Impressão artística de um campo de População III estrelado 100 milhões de anos após o Big Bang
NOIRLab/NSF/AURA/J. da Silva/Spaceengine/M. Período
O Telescópio Espacial James Webb (JWST) está permitindo aos astrônomos examinar pela primeira vez galáxias distantes nos confins do universo primitivo. Algumas delas têm assinaturas químicas que parecem apontar para estrelas supermassivas exóticas com massas até 10.000 vezes a do Sol.
Esses gigantes são bizarros porque, para as estrelas do universo próximo, parece haver um limite de tamanho inato. “Todos os nossos modelos de evolução das galáxias… baseiam-se no facto de que as estrelas não podem ter mais massa do que 120 massas solares ou mais,” diz Devesh Nandal no Centro Harvard-Smithsonian de Astrofísica em Massachusetts. “Existem, é claro, ideias teóricas que exploram estrelas… mais massivas do que isso, mas nunca houve uma observação real que se pudesse apontar.”
Isto é, até agora. Nandal e seus colegas examinaram Observações JWST de uma galáxia distante chamada GS 3073 e encontrou quantidades invulgarmente elevadas de azoto nas suas assinaturas químicas. Isto não é totalmente anómalo: níveis elevados de azoto foram observados em várias outras galáxias a distâncias igualmente elevadas.
No entanto, para a maioria das outras galáxias, os níveis de azoto não são suficientemente elevados para causar qualquer confusão – certos tipos de estrelas relativamente normais e outros eventos cósmicos podem explicá-los. Esse não é o caso do GS 3073, diz Nandal. Simplesmente contém muito nitrogênio.
Existe um tipo particular de estrela primordial hipotética, chamada Estrela da população IIIque os modelos indicam pode crescer extremamente. Quando estas estrelas o fazem, as simulações também mostram que deveriam formar muito mais nitrogénio do que as estrelas normais. Nandal e os seus colegas calcularam que apenas algumas estrelas de População III com massas entre 1.000 e 10.000 vezes a do Sol poderiam ser responsáveis pelo excesso de nitrogénio em GS 3073. “O nosso trabalho mostra a evidência mais forte até à data de estrelas supermassivas de População III no Universo primitivo”, diz ele.
No entanto, alguns outros investigadores questionam se as estrelas supermassivas da População III são as únicas que se ajustam aos dados – ou se se ajustam perfeitamente. “A população III deve estar associada a um ambiente quase intocado” sem muitos elementos mais pesados que o hélio, diz Roberto Maiolino na Universidade de Cambridge. “Pelo contrário, GS 3073 é quimicamente uma galáxia bastante madura.
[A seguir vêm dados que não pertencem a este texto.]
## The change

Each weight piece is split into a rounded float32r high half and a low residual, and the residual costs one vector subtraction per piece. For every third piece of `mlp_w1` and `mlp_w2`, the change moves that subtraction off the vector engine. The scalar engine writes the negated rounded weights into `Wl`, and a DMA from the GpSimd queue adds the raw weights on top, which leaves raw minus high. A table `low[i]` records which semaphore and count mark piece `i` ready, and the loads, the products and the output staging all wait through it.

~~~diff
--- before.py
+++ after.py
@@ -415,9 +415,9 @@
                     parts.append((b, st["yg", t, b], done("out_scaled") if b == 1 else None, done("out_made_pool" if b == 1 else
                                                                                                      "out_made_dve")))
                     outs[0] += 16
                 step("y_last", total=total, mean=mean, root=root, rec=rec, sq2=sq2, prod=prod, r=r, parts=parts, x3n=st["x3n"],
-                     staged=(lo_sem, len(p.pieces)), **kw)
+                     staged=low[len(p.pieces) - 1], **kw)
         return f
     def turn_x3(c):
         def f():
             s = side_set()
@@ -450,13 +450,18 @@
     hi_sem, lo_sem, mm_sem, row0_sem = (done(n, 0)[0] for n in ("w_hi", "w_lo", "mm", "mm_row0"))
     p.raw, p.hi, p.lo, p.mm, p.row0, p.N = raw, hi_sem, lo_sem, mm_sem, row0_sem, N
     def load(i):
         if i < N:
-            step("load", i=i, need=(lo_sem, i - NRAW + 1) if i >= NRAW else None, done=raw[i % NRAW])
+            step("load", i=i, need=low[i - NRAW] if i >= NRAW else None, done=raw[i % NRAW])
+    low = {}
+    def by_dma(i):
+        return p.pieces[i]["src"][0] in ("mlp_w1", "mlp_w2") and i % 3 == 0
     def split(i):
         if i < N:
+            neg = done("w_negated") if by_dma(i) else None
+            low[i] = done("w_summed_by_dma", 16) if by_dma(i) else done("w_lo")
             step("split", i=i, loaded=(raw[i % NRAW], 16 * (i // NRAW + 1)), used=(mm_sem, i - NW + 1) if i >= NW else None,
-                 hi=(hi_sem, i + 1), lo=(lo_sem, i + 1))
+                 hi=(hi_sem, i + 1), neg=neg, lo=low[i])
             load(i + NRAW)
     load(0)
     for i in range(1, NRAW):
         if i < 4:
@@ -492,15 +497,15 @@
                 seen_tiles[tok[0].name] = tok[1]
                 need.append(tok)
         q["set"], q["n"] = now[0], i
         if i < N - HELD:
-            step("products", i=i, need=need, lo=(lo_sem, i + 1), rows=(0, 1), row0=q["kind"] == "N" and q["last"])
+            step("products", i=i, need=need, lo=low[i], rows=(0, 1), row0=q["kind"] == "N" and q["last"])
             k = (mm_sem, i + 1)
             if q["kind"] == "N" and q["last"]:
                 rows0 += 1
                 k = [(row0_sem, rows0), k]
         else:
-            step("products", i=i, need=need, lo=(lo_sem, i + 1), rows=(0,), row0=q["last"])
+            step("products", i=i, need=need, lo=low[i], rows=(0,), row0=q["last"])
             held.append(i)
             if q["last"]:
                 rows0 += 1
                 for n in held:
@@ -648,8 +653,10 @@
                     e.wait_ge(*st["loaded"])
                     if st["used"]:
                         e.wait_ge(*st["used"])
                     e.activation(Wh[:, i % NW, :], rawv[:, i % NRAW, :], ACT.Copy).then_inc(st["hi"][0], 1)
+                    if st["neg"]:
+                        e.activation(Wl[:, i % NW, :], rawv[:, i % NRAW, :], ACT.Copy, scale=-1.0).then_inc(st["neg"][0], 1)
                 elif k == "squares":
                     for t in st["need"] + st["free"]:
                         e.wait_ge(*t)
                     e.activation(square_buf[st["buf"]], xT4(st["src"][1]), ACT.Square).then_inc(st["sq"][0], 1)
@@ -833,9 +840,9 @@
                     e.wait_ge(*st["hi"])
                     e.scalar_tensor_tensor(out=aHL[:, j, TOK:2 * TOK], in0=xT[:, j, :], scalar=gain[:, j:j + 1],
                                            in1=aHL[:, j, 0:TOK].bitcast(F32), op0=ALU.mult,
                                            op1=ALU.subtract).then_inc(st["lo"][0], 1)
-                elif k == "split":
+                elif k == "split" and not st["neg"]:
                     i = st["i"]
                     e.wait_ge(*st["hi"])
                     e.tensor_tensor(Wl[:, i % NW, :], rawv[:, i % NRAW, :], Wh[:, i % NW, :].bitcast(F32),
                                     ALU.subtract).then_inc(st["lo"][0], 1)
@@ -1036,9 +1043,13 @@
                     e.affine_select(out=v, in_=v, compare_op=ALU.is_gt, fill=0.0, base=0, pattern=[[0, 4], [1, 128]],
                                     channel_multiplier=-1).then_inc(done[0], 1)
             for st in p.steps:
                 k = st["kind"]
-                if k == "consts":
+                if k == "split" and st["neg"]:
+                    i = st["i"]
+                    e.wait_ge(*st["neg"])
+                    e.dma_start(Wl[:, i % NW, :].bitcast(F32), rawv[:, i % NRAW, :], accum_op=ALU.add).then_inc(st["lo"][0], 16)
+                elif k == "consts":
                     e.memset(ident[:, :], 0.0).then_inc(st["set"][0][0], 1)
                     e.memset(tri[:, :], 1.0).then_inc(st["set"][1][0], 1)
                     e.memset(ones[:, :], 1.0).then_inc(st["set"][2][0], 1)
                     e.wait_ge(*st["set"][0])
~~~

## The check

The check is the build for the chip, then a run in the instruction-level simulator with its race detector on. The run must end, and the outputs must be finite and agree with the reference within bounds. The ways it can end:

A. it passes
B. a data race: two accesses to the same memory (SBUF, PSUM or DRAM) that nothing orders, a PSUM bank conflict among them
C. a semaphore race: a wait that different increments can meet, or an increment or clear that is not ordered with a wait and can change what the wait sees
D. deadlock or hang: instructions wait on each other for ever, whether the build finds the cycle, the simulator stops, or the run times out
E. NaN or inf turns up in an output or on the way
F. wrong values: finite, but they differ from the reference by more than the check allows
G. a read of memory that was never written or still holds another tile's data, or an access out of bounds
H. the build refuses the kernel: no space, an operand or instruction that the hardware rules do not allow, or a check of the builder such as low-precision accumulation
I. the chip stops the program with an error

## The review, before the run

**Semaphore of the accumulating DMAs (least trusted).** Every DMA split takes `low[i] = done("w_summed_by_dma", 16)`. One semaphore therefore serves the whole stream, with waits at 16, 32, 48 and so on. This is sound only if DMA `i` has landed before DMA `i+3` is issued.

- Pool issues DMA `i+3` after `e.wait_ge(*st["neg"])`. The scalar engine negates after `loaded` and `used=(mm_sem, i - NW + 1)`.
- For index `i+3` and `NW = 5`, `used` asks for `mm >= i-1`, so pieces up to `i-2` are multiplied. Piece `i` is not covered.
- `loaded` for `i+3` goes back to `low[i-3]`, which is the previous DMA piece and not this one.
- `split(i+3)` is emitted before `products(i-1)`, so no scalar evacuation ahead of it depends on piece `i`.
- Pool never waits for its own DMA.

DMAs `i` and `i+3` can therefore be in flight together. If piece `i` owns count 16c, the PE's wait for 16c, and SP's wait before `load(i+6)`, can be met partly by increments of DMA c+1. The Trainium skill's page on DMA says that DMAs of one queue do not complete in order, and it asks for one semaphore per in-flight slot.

Portanto, não parece corresponder ao tipo de ambiente onde se espera encontrar a População III.”
Esta pode ser simplesmente uma galáxia estranha, diz John Regan na Universidade Maynooth, na Irlanda. “Quando temos observações do universo primitivo, tudo o que vemos são galáxias realmente estranhas e exóticas. Portanto, é difícil virar-se e dizer que sim, mas não espero que se formem estrelas supermassivas porque isso seria muito estranho. Bem, você acabou de dizer que estas são realmente estranhas”, diz ele.
Se essas estrelas colossais realmente existirem, isso poderia ajudar os pesquisadores a compreender as origens de buracos negros supermassivosque existem muito antes no universo do que deveriam. Se se formassem a partir de estrelas supermassivas e não de estrelas normais, isso lhes daria uma vantagem inicial, o que poderia explicar como cresceram até aos tamanhos enormes que vemos num período de tempo relativamente curto.
Será difícil confirmar que GS 3073 e outras galáxias ricas em azoto no Universo primitivo contêm realmente estrelas supermassivas, provavelmente exigindo a descoberta de mais assinaturas químicas destes estranhos gigantes. “Reforçar o argumento para a sua existência é totalmente difícil – é muito difícil para nós ter uma assinatura definitiva”, diz Regan. “Mas esta assinatura é muito forte.”